Hello and welcome to this week’s edition of Overbit’s Weekly Round Up.
In a breaking story on Wednesday, 25 August, CNBC reported that the media company interviewed Coinbase consumers around the country and that Coinbase was discovered to have hundreds of customer complaints.
Reports show that since 2016, Coinbase customers have submitted over 11,000 complaints with the Federal Trade Commission and the Consumer Financial Protection Bureau, most of which have been over customer service.
Many customers complain it’s difficult to reach employees and haven’t been compensated for their losses because Coinbase’s customer service is mainly via email.
Interviews with Coinbase consumers around the country, as well as an analysis of thousands of complaints, reveal a pattern of account takeovers, in which users’ funds mysteriously vanish from their accounts, followed by poor customer service from Coinbase, leaving them feeling betrayed and outraged.
In March, the Better Business Bureau decided that Coinbase has a “pattern of complaints from consumers who allege they are locked out of their accounts, even after providing required information or updates,” after reviewing the company’s complaints. According to the organisation’s website, it has received 1,128 complaints in the last three years.
According to CNBC, hackers have been discussing how to access accounts, including those of Coinbase customers, on the dark web, says Etay Maor, senior director of security strategy for cybersecurity firm Cato Networks. This may help to explain the so-called ‘pattern’ mentioned next.

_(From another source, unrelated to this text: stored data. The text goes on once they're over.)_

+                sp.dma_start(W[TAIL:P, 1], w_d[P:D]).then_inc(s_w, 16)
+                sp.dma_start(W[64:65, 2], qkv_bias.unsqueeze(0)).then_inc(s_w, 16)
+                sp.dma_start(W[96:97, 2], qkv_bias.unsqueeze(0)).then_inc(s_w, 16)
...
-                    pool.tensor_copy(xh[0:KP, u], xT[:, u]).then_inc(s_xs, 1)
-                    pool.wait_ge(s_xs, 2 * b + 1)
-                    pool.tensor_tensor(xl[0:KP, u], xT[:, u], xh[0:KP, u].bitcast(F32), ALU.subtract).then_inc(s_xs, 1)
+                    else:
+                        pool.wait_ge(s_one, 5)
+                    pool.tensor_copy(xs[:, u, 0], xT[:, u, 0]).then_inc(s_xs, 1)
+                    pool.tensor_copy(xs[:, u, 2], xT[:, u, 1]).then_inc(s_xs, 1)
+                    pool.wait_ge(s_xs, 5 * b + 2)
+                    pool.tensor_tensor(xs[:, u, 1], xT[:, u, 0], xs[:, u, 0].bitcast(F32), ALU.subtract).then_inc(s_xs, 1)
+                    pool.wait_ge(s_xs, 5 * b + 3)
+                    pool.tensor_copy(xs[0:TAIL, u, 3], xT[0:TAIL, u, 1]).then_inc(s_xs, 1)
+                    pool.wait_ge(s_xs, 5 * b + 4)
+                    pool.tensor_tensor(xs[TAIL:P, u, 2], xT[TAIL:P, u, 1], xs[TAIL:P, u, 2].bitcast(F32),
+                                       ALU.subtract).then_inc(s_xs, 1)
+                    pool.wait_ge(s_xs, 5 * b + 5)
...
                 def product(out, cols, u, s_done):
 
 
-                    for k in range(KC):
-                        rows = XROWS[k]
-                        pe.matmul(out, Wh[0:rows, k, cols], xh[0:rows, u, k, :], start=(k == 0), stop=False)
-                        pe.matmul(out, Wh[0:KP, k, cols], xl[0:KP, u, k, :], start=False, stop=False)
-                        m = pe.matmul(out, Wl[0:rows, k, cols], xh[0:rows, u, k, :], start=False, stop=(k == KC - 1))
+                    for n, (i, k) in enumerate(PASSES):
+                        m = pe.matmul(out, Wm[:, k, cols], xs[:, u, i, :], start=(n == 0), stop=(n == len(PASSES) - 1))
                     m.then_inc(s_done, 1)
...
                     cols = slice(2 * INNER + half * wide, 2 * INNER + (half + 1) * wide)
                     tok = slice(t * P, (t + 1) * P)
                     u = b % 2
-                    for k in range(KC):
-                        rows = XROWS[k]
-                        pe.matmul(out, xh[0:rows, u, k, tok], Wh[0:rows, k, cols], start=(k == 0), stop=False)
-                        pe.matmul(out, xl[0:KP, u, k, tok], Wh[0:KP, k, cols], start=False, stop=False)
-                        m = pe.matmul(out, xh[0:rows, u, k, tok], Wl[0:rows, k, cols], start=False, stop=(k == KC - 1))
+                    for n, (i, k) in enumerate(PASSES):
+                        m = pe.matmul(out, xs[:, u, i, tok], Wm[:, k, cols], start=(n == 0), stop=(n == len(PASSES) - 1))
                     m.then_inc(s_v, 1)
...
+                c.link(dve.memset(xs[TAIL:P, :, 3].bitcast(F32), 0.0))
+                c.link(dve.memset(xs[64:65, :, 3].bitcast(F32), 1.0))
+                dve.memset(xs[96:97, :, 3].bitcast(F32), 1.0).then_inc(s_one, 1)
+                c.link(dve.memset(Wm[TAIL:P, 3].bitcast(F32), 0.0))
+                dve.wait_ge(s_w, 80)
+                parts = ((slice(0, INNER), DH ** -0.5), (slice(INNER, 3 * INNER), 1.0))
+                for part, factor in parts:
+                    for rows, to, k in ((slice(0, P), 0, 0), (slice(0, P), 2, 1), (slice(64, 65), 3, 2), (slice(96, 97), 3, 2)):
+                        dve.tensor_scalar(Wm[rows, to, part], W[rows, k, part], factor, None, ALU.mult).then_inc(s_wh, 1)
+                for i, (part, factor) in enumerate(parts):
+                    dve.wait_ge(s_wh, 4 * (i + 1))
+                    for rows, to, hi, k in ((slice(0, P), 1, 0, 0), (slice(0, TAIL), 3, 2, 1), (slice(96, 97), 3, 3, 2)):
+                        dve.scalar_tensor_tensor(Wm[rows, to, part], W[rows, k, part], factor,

Former Coinbase employees told CNBC that customer care methods have altered, arguably diminished, as the company has grown to its colossal size. In the early years, support staff communicated with consumers using live chat help. To automate its customer care, Coinbase created a repository of answers to frequently asked queries, and as we said, most support is done over email now. Even Coinbase admitted back in January that many new and existing clients are experiencing response time delays.
Support troubles are bound to be expected for any exchange given the sheer volume, especially for ever-growing venues like Coinbase. Nevertheless, this report is undoubtedly troubling for one of the industry’s biggest names. How Coinbase and its customers react in the coming weeks will surely be a story for the news, and we’ll do our best to keep you updated.
To round up this week’s Overbit Weekly Round Up, we recognise how NFTs continue to outperform.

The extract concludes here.